Yellow. The song, the park, the bellies.

In light of Glastonbury perhaps I should tell my Coldplay story.  Chris Martin still seems a nice chap even now as, indeed, he certainly was back then just starting out with ‘Coalplay’ as I managed to misspell them on the listings …  Pitching up early, the game-for-laugh Yellow bellower was persuaded by staff to pretend to be the new boy at Fibbers and proceeded to make cups of tea and pull pints for one and all.  He then sat cross-legged on the dance floor and drew caricatures of the local headlining band (Surge) on the poster, something which they still possess and refuse to part with especially now.

And whilst on the subject of talent being inversely proportional to ego, I met a musician last night who I have now dubbed The Nicest Man In Rock.  Scotsman Mr Norman Blake of Teenage Fanclub has been touring his side project, Jonny, with the equally affable Euros Childs, a genius who is witty and engaging on and off stage in a kind of distracted, throwaway anti-Bernard Manning style.  And Welsh, to boot ...  They thoroughly deserved their near full house and it’s always a warm feeling to deal with bands who arrive with a smile and, guess what, they always end up getting extra on the rider …  Some bands, thankfully a minority, could learn from a seasoned and successful touring musician like Norman.  Whilst they're driving home singing along to Definitely Maybe, the very same staff who’ve stayed off-the-clock to peel stickers off the wall, pour away pints of piss left in the dressing room and clear up after the backstage party held instead of packing up, will be nursing a drink afterwards and telling the promoter not to book you again or nobody will be coming to work that day.
 
And so, it’s time to move on from 1992, those four months from the opening in August being filled with a scattershot approach to booking and finances, some acts being paid the equivalent of a small mortgage to play to hardly anybody on what was then a triangular stage eighteen inches high diagonally facing a mirrored wall but not the audience.  Trad jazz rubbed shoulders with thalidomide comedian Gary Skyner, the wonderful Foreheads In A Fish Tank (Southend anti-establishment pranksters, vaguely industrial, with vulgar and perverse song titles like Buttocks, British Telecom Suck and the predictably banned Happy Shopper), the mercurial and brandy-fuelled Stan Webb’s Chicken Shack (on one occasion loaded in, drank the rider, sound-checked and then straight away loaded out – er, come back what about the gig?!!), Dumpy’s Rusty Nuts (bikers, beards and Newcastle Brown, a more natural combination than even apple and cinnamon), boogie-rockers Engine from ‘Pool and a seemingly endless line of hair metal with Strongheart from Sheffield (guilty pleasure, I blush), Chainsaw (complete with jobsworth roadie Tank whose attitude and mullet thoroughly earned him a rhyming slang nom-de-plume with an added ER), Krakatoa (no eruption), Naughty Naughty (forgotten forgotten), and the gloomy goth of Sins Of the Flesh (strategic placement of gaffa tape) and The Marionettes (first tour t-shirt with Fibbers on it, desperately exciting at the time). 
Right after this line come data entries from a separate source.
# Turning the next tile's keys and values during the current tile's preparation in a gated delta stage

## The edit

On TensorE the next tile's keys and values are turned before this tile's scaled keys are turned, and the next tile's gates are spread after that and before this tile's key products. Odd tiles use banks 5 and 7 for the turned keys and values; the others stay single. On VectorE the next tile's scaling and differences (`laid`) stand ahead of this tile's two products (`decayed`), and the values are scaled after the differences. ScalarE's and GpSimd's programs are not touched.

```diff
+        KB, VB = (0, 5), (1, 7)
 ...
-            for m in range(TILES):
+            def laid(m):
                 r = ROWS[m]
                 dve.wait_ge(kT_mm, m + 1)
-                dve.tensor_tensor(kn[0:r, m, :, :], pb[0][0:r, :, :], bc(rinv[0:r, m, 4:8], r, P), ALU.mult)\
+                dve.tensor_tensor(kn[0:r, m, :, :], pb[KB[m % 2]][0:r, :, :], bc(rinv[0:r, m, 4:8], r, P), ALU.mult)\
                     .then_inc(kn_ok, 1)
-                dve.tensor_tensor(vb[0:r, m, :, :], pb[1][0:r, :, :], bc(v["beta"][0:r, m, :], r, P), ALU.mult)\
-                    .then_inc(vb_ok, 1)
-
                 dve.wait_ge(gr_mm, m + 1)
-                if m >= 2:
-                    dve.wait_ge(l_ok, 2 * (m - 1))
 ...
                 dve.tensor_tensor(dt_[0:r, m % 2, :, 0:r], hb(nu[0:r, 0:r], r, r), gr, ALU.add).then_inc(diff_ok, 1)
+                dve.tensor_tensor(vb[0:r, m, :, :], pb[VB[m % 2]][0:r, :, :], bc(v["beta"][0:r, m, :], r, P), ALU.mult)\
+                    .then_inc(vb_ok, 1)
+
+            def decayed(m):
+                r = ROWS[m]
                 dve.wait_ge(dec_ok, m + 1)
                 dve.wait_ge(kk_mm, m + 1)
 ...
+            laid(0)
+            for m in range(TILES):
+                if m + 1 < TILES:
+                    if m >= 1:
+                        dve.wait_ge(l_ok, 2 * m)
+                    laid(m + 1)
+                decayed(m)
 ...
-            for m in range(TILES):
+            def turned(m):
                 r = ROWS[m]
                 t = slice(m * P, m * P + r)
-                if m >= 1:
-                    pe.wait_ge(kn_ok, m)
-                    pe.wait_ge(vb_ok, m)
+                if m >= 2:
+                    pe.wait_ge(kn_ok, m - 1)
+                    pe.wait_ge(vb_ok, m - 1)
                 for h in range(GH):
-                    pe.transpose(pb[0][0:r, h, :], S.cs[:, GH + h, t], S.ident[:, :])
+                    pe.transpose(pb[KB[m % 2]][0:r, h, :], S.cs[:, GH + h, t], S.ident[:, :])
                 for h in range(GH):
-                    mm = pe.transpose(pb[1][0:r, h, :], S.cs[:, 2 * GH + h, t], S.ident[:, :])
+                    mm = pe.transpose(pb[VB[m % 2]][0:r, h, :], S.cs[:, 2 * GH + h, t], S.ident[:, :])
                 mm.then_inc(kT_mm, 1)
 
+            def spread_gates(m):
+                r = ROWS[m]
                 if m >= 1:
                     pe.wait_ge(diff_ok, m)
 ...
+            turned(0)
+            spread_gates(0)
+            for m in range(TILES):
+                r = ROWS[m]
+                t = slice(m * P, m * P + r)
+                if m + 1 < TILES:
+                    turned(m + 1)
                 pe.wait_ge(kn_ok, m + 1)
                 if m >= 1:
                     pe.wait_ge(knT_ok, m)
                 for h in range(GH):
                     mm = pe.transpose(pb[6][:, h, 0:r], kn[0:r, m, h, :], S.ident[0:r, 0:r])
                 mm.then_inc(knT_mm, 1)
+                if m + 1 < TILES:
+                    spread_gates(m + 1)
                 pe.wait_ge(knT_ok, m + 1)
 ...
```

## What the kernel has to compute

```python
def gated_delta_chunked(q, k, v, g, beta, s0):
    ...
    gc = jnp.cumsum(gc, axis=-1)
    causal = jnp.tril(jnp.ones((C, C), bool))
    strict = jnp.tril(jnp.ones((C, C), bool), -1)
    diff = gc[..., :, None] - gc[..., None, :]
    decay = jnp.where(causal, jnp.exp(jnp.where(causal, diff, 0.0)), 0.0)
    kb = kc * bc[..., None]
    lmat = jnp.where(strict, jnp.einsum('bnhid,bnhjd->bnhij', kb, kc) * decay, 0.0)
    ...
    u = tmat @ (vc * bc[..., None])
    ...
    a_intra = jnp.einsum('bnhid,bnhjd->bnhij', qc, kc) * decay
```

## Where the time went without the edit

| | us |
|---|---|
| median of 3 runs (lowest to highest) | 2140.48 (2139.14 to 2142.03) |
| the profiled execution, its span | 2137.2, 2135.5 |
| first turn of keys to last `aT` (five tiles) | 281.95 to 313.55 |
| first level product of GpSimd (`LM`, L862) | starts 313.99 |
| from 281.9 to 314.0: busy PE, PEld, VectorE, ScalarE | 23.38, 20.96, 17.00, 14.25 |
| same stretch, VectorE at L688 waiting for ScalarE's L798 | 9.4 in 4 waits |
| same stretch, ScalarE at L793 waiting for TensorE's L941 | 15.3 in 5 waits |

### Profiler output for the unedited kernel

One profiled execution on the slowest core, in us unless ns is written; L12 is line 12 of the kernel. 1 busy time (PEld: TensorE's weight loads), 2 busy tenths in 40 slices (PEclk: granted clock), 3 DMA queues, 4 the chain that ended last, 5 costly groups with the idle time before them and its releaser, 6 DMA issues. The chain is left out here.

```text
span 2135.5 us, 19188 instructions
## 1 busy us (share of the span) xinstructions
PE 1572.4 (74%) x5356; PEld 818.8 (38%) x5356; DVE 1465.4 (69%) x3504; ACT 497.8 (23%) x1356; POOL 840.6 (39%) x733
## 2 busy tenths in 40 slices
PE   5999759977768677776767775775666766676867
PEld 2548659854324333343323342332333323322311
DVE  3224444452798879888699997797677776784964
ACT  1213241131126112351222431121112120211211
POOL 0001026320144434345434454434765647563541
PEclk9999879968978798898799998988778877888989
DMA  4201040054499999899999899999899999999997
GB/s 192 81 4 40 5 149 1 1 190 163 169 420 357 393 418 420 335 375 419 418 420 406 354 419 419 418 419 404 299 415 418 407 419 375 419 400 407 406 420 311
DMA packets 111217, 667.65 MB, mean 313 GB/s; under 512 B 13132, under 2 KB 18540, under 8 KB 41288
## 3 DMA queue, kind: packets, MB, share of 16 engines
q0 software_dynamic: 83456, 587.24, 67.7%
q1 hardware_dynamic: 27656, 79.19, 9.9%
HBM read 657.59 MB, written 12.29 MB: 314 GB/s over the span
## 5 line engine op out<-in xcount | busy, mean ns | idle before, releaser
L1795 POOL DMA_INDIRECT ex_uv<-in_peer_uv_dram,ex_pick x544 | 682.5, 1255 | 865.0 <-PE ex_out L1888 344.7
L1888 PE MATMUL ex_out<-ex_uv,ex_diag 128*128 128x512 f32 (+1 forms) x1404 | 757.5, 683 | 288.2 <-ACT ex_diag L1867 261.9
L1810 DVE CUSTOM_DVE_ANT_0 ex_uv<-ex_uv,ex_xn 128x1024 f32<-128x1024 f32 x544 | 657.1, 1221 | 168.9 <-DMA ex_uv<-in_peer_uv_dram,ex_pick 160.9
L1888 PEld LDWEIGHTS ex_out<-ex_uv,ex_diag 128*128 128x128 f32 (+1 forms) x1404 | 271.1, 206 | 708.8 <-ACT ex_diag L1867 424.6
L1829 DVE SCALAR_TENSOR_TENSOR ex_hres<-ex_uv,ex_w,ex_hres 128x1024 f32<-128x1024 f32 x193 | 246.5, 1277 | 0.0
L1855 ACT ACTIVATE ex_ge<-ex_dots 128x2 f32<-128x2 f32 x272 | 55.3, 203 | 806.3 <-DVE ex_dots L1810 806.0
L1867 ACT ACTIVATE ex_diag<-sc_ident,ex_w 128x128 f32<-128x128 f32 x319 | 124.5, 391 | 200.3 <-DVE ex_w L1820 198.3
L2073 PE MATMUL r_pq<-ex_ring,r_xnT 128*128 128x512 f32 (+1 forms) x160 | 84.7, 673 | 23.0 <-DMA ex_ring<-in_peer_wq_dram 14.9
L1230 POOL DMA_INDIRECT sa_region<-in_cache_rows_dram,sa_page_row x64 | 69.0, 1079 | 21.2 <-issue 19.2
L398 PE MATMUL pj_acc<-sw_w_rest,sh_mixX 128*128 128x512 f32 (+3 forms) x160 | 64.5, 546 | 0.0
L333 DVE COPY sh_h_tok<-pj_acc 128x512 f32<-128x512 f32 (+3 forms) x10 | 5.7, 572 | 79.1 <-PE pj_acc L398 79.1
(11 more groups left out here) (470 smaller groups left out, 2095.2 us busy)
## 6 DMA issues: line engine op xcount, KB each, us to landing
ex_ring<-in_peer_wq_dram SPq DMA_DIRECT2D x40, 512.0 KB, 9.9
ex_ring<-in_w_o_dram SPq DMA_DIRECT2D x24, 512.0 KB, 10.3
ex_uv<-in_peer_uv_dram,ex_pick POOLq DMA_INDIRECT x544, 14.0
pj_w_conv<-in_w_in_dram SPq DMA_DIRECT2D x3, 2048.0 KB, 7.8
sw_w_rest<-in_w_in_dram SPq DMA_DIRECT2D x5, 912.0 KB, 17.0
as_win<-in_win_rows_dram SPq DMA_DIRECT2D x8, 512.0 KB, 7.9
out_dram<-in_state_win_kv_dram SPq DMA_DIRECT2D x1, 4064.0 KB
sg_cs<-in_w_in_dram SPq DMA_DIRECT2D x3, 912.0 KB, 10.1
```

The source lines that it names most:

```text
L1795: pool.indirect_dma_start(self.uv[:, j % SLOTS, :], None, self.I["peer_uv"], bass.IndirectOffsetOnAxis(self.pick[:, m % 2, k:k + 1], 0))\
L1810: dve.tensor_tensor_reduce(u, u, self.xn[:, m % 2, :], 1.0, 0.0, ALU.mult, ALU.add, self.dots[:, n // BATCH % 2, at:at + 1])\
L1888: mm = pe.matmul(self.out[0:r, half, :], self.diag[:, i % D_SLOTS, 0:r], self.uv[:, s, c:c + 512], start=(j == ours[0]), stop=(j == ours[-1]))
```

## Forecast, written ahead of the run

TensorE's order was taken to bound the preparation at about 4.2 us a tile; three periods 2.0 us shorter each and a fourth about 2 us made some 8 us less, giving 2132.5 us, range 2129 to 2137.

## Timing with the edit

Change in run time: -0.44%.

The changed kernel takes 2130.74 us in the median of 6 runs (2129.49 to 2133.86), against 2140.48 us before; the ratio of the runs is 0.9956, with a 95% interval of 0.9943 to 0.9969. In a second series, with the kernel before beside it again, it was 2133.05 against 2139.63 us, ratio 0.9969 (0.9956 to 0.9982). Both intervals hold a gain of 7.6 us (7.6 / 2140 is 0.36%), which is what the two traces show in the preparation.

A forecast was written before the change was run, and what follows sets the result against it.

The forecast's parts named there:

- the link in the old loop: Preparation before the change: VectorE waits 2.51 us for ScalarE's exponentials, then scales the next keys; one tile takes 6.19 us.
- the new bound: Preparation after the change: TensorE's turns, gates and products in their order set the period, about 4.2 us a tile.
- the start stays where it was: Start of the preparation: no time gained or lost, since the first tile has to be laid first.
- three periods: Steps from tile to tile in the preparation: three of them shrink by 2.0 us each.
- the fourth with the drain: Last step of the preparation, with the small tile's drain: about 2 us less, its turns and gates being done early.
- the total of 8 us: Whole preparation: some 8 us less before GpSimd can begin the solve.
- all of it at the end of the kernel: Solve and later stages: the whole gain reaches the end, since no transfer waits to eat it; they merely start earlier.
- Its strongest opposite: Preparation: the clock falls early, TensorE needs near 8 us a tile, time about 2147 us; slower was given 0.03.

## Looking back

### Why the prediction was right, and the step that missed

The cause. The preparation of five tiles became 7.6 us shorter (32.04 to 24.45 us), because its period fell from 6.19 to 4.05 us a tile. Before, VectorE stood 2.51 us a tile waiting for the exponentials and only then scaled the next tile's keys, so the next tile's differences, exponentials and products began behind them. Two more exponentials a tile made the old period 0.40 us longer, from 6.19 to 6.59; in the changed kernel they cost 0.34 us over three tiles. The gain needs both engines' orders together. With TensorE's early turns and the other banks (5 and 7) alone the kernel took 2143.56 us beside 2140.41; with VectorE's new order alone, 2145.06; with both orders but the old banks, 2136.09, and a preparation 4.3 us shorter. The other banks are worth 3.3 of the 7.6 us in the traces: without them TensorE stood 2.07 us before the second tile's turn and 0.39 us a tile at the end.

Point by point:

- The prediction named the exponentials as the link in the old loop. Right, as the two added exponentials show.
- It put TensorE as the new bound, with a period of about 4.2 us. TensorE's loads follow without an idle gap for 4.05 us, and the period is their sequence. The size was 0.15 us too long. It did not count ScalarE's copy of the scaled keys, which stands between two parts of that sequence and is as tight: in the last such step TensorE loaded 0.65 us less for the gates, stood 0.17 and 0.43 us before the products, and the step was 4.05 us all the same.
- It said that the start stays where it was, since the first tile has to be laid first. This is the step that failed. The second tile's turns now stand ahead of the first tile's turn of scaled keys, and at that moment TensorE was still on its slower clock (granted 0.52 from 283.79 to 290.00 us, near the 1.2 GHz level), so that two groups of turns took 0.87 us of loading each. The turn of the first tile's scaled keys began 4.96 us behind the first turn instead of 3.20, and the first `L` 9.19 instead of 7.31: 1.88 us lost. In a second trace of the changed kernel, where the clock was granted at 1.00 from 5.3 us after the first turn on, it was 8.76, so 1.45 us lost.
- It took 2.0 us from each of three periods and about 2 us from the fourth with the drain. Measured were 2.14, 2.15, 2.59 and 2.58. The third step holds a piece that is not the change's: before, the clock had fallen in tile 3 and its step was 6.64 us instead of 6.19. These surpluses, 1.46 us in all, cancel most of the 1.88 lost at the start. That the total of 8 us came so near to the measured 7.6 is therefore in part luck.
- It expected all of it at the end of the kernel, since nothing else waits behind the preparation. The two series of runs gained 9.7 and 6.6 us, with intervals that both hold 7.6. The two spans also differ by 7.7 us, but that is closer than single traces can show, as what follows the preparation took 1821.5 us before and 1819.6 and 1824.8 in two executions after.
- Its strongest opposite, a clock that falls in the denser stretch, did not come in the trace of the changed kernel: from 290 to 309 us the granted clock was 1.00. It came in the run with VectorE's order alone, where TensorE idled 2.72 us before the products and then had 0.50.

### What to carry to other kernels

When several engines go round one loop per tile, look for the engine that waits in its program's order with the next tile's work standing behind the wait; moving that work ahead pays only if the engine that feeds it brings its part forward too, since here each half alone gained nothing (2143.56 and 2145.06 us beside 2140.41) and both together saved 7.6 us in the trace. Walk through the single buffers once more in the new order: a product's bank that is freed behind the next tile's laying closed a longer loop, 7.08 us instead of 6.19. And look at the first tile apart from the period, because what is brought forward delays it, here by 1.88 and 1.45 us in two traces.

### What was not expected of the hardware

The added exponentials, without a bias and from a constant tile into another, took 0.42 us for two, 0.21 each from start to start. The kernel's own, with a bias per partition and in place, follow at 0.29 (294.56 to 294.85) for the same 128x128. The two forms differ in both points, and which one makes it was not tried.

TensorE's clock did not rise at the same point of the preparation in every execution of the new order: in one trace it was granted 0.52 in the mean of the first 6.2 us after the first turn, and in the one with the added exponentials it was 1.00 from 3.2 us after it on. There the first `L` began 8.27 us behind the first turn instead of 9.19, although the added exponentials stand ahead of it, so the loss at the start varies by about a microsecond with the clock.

A period, also, in which everything was back to front … the PA desk was BEHIND the band, the house engineer was a bloke - called Rachel, there were more trip hazards than a dealer at Woodstock, the kitchen doubled as dressing room, guitar garage, PA repair workshop and sometimes a paddling pool when the storm drain underneath would become overloaded and, in Yellowstone Park ‘Old Faithful’ style,  the manhole in the corner would blow off and be momentarily suspended in mid-air.  Thankfully, the biggest back to front bit was that despite bars and clubs all around spending thousands on polished brass, flock wallpaper and Malibu theme nights the good folk of York and beyond took to Fibbers in some style and considerable quantity just going to prove that businesses are useless without people and ideas.  Thank you thank you thank you :o)
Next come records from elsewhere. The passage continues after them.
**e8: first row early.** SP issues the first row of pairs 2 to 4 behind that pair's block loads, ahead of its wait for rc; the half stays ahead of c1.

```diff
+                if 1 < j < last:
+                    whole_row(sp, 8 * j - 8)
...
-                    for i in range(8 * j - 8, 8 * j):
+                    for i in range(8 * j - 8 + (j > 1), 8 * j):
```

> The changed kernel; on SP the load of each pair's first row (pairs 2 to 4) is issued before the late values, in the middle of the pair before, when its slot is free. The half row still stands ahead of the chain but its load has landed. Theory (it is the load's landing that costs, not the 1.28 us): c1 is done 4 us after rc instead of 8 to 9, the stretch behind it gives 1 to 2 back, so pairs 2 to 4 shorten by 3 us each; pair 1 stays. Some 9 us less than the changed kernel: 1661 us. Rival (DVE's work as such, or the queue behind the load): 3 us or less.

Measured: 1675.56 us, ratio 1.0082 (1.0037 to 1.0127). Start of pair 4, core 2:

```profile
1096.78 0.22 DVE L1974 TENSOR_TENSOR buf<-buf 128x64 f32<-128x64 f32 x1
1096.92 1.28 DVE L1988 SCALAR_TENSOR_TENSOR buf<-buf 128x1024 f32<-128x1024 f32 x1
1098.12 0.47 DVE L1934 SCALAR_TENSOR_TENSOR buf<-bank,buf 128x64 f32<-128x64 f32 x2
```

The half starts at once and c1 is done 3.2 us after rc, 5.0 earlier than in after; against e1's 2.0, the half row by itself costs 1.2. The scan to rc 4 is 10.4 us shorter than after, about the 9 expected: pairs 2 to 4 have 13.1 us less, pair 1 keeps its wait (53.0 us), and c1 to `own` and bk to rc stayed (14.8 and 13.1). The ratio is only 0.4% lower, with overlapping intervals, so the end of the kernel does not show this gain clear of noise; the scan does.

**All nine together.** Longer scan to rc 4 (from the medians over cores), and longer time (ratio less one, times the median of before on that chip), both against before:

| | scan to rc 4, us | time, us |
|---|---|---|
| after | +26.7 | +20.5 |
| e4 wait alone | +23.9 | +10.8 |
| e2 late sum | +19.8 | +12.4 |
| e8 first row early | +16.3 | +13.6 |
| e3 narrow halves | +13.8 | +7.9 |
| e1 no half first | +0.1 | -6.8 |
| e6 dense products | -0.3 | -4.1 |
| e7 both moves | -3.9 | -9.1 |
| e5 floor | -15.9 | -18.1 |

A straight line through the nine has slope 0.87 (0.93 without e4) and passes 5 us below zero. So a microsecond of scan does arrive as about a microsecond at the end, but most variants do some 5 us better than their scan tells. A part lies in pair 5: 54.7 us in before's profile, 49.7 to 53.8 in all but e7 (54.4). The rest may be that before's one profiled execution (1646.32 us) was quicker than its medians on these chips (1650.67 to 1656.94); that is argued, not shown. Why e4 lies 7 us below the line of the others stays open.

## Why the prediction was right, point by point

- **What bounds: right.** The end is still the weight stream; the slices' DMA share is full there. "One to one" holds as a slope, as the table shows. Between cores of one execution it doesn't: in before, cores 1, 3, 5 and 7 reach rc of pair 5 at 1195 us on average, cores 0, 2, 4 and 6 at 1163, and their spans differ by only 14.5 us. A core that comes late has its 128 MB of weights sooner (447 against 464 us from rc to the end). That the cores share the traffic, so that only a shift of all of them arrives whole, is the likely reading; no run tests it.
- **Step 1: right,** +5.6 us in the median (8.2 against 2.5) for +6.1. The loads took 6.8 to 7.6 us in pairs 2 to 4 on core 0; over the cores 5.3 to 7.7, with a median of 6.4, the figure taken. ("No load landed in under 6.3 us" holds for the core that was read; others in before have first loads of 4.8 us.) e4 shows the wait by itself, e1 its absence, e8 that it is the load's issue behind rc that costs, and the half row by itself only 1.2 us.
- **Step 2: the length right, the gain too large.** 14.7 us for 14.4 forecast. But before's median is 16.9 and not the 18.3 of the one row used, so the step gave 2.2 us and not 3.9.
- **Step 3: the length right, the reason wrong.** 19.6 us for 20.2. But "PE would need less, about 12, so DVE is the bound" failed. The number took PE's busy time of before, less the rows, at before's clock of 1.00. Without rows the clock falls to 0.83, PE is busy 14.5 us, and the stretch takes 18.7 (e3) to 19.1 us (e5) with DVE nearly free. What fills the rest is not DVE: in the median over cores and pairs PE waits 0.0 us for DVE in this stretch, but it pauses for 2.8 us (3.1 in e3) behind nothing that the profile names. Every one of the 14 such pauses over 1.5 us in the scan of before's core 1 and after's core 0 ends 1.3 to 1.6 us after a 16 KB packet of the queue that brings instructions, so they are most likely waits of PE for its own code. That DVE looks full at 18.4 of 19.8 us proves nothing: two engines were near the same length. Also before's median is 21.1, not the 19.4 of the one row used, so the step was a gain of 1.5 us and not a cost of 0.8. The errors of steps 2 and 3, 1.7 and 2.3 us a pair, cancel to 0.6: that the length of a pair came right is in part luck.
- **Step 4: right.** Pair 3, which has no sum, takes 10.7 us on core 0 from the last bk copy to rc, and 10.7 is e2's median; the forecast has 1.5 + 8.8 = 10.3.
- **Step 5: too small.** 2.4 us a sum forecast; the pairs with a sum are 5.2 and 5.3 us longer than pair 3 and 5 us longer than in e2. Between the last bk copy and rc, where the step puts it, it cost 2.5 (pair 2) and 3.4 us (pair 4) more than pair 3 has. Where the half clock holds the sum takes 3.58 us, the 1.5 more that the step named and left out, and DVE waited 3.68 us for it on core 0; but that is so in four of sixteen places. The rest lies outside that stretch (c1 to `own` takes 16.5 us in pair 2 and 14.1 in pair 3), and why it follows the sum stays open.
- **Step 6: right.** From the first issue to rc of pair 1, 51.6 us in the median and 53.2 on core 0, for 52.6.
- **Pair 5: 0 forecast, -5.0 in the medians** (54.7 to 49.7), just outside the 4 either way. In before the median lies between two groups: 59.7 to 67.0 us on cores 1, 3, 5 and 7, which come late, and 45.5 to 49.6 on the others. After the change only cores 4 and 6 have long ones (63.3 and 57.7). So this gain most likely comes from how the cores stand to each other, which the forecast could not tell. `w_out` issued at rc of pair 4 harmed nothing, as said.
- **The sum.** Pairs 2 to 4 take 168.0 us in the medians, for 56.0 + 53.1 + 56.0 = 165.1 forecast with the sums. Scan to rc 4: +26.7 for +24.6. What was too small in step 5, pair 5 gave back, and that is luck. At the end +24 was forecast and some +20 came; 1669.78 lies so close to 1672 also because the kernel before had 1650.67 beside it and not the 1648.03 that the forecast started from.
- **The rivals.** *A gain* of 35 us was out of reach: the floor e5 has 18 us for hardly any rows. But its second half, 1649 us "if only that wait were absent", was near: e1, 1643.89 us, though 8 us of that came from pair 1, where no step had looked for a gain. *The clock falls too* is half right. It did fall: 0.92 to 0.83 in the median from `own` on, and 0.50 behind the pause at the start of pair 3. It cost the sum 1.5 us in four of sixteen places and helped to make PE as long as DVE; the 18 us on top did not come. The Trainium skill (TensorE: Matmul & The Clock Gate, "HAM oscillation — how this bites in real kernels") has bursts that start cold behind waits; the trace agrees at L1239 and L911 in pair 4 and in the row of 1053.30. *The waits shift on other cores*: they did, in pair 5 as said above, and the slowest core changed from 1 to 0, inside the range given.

As a postscript, I’ve been asked who appeared in that first Battle Of The Bands final nineteen years ago … it was Shed Seven, Rites Of Man, Bed Bugs (with Paul Banks!) and eventual funk/metal/rap winners Cockroach whose confrontational frontman Jock Bray still plays and resides in Scarborough, and in a twist guaranteed to make me feel very old the son of then bass player Charlie Cutforth recently played Fibbers in his own right.
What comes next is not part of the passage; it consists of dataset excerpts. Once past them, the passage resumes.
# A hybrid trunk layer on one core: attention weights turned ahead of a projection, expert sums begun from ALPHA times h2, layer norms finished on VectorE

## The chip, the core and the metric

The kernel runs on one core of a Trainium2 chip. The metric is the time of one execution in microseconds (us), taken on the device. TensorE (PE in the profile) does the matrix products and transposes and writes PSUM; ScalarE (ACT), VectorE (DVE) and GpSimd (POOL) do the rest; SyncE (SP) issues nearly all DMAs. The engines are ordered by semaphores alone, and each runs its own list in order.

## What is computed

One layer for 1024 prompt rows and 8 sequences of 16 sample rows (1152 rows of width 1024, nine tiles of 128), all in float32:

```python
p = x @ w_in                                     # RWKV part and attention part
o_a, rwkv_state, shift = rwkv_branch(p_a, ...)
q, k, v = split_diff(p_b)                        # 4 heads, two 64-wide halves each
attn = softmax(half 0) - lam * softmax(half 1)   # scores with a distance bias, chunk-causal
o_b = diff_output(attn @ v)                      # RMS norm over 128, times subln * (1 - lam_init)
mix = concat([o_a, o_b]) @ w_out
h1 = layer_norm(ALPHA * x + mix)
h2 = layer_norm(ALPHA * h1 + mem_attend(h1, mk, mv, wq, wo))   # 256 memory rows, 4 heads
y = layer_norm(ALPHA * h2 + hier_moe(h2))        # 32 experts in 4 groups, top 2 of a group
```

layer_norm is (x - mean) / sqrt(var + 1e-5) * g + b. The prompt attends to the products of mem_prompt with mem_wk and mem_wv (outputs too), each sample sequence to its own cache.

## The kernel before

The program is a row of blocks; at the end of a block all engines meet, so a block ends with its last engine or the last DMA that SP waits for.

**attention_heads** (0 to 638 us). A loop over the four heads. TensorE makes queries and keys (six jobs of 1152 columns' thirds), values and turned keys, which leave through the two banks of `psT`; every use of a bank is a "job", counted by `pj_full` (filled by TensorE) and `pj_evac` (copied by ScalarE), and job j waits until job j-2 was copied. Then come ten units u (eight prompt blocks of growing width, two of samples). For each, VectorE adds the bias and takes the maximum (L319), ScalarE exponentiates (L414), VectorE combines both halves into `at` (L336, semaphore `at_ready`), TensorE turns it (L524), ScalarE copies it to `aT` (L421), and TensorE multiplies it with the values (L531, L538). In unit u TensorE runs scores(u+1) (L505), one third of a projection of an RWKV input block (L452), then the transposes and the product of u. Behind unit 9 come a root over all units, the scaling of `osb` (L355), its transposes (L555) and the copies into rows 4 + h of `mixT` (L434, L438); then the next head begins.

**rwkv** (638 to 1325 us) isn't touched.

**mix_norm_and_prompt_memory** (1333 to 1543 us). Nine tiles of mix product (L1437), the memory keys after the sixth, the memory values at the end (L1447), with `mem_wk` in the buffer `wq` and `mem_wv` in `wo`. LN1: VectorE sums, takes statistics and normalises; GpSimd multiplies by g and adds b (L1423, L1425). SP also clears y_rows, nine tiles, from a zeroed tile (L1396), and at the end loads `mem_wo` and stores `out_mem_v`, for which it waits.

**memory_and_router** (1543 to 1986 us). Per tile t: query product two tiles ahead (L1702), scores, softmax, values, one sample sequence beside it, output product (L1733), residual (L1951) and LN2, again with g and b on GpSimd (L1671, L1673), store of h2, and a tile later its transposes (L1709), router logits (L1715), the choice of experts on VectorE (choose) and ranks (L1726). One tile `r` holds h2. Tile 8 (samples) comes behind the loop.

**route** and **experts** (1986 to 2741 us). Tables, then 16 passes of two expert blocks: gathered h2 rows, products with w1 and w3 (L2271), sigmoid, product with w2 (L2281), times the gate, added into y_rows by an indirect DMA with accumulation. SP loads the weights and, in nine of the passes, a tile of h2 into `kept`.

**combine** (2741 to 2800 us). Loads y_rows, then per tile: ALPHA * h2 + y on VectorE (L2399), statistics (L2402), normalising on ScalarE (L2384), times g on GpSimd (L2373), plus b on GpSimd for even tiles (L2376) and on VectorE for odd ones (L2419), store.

Coming up: The story of The Silver Fox, the greatest doorman since Paddy Delaney;  the tax inspector (since dismissed) who said we owed him so much money we may as well shut;  watching with horror as the PA amps were washed in the sink; and yes, mate I can see you’re completely off your face but the venue is this way please and it’s full and waiting for YOU ...

1 comment:

  1. Hello,

    might I be so cheeky as to ask you to shorten your sentences and maybe add a few more return characters, you see it's just that one the web I find reading a bit difficult, and long run on sentences, whilst sounding very natural, can, at times, and especially if reading long sentences isn't your thing, be something of a challenge, which can be frustrating because as a long time fan and attendee of Fibbers I really want to read your insights and stories.